= UNIVAC Series 70 =

Family of computer systems 1973

The Univac Series 70 is an obsolete family of mainframe class computer systems from UNIVAC first introduced in 1973.

In September 1971, RCA announced that it was abandoning the computer industry and Sperry acquired RCA’s Computer division. RCA had marketed the Spectra 70 Series (70/15, 70/25, 70/35, 70/45, 70/46, 70/55, 70/60, 70/61) that were compatible with the IBM System/360 series at the application level, and the RCA Series (RCA 2, 3, 6, 7) competing against the IBM System/370.

In January 1972, Sperry took over the RCA customer base, offering the Spectra 70 and RCA Series computers as the UNIVAC Series 70.

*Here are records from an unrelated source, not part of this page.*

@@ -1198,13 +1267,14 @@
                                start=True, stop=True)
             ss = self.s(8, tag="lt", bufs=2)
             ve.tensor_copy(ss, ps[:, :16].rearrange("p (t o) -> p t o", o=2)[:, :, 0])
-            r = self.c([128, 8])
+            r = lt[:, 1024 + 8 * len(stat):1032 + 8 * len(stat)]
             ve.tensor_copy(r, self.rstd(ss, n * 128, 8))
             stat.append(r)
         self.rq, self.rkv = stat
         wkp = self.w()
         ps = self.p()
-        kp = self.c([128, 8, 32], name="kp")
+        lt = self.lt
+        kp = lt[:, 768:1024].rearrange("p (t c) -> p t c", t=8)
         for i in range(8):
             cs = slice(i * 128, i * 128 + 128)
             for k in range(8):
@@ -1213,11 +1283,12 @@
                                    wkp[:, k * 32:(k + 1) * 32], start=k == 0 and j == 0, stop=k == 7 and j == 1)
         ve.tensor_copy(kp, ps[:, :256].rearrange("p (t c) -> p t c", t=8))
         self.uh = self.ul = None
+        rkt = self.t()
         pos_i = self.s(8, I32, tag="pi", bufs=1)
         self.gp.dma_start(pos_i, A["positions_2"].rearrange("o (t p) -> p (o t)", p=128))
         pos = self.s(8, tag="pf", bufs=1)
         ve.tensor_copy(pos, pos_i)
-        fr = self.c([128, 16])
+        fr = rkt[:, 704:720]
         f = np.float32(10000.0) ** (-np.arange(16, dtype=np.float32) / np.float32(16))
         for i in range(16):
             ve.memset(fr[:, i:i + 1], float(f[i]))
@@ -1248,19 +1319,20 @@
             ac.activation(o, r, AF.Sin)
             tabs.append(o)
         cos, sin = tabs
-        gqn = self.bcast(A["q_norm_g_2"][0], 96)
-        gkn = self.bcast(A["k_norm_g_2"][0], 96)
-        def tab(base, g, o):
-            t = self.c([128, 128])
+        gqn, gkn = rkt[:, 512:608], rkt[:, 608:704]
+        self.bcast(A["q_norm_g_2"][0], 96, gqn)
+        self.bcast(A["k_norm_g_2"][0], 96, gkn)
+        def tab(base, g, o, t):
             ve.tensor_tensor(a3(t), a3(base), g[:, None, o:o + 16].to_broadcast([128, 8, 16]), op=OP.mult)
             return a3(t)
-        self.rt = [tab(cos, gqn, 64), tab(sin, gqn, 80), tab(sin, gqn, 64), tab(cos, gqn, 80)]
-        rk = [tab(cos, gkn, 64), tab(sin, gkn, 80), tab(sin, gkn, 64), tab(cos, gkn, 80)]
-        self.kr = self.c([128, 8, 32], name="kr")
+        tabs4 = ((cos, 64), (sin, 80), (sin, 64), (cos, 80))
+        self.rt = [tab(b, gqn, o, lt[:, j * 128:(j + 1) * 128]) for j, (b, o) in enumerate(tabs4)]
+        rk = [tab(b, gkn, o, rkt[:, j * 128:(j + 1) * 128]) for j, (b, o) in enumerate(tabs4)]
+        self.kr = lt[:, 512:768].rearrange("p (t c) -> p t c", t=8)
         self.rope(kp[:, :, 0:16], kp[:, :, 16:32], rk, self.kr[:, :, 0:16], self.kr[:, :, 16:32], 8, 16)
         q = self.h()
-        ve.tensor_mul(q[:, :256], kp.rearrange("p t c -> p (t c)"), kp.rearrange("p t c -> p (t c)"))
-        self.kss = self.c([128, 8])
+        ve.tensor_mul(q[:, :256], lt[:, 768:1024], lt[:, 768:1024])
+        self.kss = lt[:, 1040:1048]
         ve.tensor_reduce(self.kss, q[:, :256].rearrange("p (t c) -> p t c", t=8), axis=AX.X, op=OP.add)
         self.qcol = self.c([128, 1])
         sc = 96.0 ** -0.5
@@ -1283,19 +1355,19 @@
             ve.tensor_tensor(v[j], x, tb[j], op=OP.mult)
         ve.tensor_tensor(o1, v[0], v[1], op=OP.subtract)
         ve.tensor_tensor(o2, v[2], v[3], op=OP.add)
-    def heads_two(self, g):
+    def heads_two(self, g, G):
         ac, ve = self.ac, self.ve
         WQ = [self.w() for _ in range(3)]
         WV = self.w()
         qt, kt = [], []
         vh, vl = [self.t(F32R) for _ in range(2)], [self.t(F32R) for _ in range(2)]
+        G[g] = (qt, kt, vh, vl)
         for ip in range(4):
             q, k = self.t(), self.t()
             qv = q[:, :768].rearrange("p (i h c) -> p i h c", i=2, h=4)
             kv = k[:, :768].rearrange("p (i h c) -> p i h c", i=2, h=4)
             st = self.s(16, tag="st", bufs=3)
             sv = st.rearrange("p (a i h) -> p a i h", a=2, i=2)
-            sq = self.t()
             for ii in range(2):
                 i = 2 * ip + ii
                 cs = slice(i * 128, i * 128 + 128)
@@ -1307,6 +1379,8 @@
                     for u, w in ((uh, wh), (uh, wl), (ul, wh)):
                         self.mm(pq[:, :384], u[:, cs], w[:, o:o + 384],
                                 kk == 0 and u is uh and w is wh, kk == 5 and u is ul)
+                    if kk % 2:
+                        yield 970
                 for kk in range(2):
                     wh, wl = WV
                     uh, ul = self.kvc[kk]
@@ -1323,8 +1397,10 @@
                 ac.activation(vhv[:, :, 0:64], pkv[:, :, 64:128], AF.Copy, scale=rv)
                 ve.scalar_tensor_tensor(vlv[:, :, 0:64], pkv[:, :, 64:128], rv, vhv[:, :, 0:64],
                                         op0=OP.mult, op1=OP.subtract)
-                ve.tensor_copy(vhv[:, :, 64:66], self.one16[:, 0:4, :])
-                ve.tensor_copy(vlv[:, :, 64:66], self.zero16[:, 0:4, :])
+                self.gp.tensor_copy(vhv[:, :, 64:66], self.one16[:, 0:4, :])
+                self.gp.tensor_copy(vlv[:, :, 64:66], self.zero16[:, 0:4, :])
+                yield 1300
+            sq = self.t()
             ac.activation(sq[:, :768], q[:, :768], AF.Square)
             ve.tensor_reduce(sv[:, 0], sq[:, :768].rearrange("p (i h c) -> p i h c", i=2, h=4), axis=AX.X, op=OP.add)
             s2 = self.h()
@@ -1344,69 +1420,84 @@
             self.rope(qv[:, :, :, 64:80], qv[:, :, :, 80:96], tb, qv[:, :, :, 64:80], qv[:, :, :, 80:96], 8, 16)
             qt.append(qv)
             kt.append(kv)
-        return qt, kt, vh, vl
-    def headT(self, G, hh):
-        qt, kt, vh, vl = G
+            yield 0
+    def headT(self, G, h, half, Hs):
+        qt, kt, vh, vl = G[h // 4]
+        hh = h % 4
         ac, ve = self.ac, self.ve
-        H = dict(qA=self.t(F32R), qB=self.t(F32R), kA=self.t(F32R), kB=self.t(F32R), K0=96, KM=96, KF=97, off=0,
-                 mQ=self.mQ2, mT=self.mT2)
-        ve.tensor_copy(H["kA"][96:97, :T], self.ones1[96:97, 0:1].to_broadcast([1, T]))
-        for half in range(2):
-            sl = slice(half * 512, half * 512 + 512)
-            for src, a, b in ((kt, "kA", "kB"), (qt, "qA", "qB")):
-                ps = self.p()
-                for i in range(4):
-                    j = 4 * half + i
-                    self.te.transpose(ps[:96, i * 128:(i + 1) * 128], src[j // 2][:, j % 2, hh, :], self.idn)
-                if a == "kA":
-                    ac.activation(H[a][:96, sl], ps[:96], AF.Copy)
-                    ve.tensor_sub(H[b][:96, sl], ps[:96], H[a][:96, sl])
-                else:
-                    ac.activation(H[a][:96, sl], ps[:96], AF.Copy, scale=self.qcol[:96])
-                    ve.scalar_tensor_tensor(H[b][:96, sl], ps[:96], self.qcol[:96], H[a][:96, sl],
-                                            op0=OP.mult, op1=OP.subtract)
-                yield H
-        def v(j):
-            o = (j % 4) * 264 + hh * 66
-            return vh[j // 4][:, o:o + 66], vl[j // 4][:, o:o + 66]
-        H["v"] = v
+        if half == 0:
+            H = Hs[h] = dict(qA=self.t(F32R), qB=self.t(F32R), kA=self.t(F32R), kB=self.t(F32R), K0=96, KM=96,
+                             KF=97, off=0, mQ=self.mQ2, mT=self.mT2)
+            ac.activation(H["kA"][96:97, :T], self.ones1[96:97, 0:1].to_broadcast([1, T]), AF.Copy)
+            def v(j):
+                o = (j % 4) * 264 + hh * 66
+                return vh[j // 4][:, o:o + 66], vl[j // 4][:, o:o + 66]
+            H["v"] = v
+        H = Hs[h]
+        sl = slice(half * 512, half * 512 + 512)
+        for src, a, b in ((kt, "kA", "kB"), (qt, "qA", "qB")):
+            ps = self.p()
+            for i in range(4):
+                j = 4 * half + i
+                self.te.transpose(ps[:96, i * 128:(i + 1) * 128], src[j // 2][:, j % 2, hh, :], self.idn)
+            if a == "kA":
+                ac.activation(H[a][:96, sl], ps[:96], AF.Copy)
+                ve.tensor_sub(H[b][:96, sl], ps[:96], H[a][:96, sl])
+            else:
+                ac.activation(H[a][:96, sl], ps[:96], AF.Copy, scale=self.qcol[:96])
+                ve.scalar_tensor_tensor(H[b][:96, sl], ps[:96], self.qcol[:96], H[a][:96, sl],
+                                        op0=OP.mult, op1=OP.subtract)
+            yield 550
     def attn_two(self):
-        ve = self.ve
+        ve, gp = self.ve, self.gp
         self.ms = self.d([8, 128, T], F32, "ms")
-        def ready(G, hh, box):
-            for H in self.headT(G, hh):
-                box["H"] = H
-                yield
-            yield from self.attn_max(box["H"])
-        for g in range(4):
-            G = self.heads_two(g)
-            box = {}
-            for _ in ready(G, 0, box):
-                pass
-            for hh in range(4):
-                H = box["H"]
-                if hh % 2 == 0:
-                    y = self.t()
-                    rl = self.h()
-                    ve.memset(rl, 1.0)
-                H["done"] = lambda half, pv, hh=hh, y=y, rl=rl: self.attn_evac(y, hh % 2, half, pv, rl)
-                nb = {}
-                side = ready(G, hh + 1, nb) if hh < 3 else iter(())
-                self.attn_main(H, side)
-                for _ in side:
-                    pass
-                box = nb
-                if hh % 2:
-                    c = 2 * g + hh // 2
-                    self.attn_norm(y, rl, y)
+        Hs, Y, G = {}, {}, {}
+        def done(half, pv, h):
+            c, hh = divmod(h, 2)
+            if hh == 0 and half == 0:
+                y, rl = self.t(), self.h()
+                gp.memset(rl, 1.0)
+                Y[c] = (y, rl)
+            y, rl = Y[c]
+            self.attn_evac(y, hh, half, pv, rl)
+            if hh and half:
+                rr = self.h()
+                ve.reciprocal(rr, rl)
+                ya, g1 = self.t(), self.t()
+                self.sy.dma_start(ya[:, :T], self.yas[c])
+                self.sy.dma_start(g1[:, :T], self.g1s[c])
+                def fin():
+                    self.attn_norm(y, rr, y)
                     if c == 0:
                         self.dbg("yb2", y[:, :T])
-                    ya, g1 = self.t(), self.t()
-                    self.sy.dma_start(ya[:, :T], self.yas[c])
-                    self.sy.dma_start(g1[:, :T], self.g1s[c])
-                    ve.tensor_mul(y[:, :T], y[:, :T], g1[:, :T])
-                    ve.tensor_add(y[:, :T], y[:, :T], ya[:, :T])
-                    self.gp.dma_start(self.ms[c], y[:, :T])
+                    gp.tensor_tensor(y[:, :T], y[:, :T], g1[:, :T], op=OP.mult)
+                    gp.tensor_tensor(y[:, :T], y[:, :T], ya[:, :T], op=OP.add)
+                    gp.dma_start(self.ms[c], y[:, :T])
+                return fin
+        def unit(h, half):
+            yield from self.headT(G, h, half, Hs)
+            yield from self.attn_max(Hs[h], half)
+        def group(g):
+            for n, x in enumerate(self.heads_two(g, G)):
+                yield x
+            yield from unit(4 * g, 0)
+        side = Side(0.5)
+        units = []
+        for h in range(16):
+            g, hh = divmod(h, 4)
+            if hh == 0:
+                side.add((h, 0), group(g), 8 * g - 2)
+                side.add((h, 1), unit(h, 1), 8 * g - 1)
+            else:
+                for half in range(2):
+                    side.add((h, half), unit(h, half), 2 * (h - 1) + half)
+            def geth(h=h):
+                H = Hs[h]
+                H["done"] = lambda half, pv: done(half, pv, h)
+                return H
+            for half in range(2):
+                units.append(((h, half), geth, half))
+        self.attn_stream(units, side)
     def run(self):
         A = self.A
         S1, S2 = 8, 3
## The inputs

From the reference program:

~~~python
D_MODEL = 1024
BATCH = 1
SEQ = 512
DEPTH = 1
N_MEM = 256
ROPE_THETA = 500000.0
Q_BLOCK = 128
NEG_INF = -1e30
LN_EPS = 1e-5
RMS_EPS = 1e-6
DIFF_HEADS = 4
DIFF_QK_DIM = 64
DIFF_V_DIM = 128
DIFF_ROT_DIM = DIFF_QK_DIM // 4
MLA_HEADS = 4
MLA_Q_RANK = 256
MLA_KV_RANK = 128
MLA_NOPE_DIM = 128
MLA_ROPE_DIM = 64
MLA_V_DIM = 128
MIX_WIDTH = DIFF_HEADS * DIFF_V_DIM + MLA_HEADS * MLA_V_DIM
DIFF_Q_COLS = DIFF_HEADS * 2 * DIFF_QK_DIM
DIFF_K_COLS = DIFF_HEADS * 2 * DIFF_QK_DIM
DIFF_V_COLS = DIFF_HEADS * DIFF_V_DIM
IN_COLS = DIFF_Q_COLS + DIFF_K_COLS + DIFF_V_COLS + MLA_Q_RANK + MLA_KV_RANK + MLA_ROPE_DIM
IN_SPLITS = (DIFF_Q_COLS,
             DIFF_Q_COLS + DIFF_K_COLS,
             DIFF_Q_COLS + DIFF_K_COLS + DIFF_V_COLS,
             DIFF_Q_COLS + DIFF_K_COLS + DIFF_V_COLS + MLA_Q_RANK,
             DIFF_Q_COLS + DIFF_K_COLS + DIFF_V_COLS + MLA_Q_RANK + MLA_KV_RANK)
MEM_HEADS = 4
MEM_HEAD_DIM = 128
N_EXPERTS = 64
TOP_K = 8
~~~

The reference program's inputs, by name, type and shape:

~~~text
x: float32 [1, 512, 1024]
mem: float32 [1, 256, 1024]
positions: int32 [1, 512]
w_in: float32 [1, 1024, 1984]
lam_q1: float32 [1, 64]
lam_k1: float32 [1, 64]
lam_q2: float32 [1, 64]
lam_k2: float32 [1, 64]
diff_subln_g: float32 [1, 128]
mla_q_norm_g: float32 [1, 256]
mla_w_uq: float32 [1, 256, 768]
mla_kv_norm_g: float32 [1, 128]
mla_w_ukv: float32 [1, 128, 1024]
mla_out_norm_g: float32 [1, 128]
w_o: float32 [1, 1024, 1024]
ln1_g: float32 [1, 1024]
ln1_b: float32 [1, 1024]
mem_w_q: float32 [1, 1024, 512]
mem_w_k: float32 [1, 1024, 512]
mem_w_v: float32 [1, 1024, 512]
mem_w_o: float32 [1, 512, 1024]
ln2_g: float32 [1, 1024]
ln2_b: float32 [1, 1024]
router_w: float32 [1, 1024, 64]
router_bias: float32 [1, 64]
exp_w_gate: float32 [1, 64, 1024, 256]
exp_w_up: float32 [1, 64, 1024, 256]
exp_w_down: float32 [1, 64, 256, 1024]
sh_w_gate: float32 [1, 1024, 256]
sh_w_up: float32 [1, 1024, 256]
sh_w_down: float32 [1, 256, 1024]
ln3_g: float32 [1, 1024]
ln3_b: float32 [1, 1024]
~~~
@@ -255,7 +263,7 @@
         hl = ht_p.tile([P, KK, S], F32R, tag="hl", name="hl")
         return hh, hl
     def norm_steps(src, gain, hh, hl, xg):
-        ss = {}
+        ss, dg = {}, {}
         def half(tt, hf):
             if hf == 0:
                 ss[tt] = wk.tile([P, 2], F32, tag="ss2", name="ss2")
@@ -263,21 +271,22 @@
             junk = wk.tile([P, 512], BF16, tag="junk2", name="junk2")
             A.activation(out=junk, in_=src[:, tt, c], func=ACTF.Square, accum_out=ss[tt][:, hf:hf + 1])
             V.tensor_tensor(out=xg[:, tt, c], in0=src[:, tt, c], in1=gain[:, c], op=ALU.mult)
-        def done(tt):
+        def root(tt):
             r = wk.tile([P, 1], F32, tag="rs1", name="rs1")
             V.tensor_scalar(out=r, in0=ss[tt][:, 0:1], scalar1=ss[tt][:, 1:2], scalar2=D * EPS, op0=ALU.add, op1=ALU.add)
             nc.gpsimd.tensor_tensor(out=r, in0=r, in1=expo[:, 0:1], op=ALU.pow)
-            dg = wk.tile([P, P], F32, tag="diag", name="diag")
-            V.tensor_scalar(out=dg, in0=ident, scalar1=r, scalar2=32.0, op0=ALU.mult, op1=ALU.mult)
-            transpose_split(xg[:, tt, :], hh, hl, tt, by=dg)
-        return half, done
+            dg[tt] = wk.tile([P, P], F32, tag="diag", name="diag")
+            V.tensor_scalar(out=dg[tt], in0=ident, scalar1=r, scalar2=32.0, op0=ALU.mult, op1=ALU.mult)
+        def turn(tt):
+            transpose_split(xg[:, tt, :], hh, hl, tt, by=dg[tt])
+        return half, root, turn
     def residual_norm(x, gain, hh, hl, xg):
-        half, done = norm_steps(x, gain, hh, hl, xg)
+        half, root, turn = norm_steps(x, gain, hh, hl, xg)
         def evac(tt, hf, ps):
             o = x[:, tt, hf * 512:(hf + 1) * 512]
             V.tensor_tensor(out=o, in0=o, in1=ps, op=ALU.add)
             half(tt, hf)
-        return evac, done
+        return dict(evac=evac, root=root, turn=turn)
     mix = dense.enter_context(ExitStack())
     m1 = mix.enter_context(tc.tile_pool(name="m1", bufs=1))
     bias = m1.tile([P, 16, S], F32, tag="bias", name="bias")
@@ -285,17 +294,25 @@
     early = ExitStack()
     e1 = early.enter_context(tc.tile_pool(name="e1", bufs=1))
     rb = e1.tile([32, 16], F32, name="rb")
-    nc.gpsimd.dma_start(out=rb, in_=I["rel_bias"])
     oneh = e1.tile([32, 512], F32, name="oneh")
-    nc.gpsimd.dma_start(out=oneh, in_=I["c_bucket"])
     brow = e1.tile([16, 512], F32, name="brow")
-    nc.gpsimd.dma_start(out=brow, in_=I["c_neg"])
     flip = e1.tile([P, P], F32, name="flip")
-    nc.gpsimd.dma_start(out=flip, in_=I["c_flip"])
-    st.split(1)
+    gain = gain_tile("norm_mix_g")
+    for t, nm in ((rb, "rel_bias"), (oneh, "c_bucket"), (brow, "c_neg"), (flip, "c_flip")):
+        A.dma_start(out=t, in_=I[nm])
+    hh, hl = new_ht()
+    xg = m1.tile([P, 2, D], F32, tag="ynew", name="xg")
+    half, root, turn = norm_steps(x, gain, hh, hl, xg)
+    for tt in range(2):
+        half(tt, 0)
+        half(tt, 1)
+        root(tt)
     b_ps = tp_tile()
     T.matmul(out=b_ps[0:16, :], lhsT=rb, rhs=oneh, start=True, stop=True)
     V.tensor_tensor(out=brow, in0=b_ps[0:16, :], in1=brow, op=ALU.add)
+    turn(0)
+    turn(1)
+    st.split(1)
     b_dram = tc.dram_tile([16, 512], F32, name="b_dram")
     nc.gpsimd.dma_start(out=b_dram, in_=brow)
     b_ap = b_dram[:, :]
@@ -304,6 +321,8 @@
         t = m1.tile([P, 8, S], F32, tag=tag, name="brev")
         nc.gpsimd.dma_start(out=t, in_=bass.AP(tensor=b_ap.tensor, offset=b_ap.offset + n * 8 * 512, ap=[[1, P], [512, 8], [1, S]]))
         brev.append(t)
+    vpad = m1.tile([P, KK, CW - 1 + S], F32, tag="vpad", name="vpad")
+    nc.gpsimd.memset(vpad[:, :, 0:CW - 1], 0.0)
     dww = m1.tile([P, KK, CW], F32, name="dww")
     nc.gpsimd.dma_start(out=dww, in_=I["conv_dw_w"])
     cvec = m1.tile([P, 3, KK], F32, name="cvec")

A number of the RCA customers continued with Sperry, and the UNIVAC Series 90 90/60 and 90/70 systems would provide an upgrade path for the customers with 70/45, 70/46, RCA 2 and 3 systems. In 1976, Sperry added the 90/80 at the top end of the Series 90 family, based on an RCA design, providing an upgrade path for the 70/60, 70/61, RCA 6 and 7 systems.

The RCA base was very profitable for Sperry and the company was able to put together a string of 40 quarters of profit.